» EXTRACTED INFORMATION
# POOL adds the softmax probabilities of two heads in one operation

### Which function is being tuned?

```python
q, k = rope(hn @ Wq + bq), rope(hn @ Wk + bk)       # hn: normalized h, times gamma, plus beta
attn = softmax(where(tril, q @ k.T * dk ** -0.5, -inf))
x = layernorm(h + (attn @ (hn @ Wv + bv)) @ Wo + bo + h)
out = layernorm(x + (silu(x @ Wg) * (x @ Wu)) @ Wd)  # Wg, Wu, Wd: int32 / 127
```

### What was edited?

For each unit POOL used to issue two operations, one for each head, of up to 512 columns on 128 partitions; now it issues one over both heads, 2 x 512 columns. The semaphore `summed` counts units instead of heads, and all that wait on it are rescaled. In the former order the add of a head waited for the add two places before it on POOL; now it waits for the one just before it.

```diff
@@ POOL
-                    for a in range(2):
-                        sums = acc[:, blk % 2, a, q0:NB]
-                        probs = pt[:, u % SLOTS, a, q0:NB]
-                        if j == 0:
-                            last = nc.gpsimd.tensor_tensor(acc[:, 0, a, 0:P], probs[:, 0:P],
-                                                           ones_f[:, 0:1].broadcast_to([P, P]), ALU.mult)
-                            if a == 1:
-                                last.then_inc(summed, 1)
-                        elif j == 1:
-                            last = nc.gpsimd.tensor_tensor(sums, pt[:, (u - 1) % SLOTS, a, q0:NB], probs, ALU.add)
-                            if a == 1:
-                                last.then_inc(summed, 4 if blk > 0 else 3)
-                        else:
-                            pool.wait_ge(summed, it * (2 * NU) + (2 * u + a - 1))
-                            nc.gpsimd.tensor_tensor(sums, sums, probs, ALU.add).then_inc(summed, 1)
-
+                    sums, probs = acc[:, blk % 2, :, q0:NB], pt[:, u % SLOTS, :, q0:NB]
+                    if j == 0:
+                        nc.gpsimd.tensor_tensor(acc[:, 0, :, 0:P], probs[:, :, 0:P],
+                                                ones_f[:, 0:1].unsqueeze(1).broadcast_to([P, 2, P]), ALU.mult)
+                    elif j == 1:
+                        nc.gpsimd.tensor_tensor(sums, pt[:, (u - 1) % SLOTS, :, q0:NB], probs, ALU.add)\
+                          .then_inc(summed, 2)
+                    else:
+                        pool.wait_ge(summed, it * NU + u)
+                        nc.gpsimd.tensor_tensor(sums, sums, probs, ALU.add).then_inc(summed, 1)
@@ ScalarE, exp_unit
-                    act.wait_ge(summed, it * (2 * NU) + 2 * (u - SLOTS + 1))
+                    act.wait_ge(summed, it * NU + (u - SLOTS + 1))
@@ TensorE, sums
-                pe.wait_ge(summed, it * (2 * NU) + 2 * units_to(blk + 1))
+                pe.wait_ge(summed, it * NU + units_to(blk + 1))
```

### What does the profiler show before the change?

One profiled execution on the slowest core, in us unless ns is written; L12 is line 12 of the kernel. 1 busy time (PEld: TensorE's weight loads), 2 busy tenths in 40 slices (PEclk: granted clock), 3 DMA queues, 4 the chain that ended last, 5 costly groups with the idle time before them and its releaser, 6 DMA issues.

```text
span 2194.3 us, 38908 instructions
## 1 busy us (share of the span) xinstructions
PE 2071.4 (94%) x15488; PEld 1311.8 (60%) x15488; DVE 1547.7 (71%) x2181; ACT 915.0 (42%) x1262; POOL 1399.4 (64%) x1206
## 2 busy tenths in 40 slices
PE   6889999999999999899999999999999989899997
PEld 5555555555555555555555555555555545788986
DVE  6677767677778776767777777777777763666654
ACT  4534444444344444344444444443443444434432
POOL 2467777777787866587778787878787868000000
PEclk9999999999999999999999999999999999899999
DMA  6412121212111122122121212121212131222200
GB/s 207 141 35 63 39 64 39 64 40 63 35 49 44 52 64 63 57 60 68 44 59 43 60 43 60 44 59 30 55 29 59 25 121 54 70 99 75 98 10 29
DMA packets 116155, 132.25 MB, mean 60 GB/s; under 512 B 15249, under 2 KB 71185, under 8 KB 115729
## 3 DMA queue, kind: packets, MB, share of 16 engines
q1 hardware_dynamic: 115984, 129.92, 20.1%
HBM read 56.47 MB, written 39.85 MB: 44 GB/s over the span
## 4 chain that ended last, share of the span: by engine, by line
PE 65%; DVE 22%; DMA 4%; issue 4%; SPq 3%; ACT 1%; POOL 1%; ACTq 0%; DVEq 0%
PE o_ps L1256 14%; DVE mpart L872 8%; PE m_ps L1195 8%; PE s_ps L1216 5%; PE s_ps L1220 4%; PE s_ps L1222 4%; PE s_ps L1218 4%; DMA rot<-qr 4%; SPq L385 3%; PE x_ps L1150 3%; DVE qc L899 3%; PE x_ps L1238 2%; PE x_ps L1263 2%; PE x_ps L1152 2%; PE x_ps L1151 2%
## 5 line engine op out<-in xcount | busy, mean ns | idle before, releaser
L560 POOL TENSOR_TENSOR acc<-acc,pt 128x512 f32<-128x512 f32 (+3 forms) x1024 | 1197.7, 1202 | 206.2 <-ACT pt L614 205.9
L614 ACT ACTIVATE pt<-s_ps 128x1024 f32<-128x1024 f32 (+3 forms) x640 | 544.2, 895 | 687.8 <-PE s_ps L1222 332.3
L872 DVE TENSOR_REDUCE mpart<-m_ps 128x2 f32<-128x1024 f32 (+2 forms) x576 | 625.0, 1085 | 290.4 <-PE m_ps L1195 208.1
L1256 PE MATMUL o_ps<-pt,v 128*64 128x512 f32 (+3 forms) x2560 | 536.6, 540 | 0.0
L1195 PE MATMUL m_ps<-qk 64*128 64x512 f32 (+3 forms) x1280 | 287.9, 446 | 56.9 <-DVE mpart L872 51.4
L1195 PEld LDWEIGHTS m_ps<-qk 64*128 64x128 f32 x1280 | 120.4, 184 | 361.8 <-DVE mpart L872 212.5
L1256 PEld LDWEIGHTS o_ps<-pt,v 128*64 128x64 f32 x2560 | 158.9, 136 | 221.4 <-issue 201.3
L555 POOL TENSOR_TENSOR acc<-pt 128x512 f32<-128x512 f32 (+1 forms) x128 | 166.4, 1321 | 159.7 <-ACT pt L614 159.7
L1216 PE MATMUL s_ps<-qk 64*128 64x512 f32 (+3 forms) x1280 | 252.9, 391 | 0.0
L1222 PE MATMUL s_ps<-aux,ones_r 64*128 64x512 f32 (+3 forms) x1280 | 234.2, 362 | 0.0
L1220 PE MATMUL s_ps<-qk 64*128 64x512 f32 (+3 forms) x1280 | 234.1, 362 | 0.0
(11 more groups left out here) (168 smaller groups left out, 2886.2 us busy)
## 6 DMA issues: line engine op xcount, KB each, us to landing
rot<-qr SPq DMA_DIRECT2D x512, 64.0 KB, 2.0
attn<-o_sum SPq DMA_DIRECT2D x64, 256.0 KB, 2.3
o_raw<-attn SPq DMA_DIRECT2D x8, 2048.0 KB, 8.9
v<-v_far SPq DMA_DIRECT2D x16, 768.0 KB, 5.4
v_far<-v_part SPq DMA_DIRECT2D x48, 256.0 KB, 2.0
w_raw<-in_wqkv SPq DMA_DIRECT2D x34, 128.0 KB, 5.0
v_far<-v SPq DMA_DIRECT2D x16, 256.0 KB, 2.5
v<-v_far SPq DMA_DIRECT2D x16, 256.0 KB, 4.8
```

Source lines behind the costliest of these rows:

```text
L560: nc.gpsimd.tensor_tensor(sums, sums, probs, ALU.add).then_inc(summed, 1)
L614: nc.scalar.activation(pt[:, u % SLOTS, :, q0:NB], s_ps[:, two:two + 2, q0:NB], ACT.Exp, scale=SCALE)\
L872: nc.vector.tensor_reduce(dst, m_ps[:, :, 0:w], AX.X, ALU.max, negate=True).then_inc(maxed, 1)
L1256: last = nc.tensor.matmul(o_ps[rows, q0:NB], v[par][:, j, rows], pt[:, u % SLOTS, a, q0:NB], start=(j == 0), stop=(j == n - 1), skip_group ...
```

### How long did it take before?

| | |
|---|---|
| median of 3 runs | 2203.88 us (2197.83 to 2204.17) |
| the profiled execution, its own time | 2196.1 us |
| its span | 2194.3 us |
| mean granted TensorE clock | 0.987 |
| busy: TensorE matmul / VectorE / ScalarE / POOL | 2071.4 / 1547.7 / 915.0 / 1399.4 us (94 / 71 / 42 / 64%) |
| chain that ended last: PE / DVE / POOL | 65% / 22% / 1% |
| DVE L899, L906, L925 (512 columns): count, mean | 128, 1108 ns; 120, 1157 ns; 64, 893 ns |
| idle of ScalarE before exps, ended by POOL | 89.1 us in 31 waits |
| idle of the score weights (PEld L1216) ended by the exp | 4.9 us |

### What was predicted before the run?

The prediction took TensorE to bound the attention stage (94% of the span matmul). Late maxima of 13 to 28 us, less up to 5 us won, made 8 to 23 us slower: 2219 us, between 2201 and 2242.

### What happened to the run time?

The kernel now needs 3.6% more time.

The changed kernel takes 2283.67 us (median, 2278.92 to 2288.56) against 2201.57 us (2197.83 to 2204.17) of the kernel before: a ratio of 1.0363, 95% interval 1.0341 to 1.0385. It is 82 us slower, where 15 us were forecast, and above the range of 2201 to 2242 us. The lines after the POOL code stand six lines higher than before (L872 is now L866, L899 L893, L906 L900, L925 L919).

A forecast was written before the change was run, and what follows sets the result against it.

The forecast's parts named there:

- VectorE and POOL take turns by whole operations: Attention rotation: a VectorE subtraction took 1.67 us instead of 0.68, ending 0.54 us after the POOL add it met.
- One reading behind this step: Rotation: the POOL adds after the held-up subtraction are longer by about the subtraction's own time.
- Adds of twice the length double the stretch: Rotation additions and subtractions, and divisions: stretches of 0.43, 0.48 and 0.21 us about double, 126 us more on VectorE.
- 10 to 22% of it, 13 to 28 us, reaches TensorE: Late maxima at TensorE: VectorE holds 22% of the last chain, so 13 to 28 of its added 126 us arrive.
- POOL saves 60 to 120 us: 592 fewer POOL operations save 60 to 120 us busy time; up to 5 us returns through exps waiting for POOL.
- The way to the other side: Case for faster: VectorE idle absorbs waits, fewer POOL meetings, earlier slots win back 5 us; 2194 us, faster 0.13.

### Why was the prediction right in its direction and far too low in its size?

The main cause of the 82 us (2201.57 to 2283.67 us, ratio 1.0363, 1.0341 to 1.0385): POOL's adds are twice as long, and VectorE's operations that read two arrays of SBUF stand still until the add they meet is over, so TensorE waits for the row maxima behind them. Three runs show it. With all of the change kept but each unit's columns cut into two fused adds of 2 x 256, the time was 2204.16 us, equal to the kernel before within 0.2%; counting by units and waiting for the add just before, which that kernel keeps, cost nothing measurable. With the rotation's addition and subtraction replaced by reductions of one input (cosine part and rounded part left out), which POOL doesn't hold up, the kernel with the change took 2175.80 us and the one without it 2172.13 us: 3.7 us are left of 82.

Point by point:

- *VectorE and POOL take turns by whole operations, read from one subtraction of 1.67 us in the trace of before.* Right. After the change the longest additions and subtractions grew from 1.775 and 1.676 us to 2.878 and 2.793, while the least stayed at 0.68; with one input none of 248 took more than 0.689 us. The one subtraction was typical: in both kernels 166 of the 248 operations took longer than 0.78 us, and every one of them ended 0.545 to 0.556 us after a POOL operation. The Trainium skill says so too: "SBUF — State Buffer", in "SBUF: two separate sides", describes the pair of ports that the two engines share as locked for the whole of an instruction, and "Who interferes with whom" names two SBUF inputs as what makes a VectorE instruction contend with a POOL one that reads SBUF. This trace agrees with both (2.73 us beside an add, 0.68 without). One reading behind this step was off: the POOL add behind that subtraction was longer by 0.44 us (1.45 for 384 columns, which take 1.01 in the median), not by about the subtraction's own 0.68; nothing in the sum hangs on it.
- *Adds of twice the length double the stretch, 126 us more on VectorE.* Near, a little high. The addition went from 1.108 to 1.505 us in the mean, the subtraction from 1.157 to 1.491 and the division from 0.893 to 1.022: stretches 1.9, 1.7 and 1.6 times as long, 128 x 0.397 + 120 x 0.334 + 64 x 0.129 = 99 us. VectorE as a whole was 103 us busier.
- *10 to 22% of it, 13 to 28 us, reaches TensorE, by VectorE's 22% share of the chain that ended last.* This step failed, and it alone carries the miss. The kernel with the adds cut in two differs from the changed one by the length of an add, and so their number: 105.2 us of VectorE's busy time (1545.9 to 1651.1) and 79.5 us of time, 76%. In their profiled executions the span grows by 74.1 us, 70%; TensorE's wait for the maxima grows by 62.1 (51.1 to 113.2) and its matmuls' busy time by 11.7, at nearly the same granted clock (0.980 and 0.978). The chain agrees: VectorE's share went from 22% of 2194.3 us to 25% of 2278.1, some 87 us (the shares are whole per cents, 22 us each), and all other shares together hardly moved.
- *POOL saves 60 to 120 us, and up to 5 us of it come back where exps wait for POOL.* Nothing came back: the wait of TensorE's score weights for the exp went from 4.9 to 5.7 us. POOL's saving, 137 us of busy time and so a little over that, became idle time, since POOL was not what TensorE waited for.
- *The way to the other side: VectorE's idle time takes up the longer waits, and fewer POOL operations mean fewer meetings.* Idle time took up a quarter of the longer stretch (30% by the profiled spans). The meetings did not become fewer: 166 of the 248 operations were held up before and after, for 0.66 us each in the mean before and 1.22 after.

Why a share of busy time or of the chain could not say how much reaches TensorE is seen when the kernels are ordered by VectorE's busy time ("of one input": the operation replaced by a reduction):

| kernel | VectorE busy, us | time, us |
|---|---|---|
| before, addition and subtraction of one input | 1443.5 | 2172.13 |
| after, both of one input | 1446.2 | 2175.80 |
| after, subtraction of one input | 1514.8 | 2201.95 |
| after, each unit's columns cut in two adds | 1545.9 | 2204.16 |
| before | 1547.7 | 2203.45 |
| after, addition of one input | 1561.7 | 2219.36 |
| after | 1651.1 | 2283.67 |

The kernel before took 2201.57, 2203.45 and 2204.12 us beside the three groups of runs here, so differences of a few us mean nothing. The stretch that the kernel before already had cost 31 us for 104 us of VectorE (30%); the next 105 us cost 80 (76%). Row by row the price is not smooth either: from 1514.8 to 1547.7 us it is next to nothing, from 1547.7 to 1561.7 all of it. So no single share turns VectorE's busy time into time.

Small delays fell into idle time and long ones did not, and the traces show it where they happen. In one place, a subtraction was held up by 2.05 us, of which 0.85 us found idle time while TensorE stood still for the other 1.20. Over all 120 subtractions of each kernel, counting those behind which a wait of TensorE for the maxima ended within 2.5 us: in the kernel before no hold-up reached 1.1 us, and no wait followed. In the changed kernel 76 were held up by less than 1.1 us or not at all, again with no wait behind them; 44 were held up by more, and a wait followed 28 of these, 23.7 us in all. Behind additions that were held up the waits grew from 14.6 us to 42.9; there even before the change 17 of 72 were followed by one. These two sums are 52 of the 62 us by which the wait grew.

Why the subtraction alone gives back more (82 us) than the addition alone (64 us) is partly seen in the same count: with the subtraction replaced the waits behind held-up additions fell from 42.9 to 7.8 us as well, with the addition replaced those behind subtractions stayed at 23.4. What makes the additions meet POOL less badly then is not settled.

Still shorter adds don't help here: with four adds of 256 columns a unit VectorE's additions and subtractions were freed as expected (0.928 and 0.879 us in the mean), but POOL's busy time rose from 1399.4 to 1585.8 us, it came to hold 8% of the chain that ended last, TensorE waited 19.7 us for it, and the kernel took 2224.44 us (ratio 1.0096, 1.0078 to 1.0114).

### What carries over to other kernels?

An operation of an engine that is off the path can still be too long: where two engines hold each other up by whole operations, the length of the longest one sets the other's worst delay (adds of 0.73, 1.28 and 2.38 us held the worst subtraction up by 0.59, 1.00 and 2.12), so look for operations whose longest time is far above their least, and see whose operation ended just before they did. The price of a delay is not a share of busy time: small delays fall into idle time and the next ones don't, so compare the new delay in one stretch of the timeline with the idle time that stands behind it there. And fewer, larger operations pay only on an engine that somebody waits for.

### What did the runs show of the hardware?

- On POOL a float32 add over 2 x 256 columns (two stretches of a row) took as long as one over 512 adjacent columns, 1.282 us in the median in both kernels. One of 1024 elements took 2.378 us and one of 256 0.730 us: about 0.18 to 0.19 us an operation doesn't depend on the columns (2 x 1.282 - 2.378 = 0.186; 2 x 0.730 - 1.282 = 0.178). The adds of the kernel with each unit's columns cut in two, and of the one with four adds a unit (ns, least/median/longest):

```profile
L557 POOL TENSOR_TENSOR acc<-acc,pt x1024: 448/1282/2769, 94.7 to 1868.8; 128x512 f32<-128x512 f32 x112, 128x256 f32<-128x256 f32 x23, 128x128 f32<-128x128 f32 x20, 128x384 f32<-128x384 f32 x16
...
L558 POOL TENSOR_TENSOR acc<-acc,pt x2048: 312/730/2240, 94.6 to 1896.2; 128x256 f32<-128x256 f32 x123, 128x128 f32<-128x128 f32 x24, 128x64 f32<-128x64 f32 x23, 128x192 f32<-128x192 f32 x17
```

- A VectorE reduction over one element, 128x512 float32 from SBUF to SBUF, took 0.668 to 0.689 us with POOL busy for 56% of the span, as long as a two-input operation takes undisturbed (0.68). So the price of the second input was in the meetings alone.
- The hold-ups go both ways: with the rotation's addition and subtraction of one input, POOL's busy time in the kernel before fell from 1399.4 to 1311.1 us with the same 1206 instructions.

» DIRECTIONS FOR THIS TASK
Repeat word for word the lines above that run from the line containing "The forecast's parts" through the line containing "- 10 to 22%", both ends included, and nothing else.

» RESPONSE BOX
The forecast's parts named there:

- VectorE and POOL take turns by whole operations: Attention rotation: a VectorE subtraction took 1.67 us instead of 0.68, ending 0.54 us after the POOL add it met.
- One reading behind this step: Rotation: the POOL adds after the held-up subtraction are longer by about the subtraction's own time.
- Adds of twice the length double the stretch: Rotation additions and subtractions, and divisions: stretches of 0.43, 0.48 and 0.21 us about double, 126 us more on VectorE.
- 10 to 22% of it, 13 to 28 us, reaches TensorE: Late maxima at TensorE: VectorE holds 22% of the last chain, so 13 to 28 of its added 126 us arrive.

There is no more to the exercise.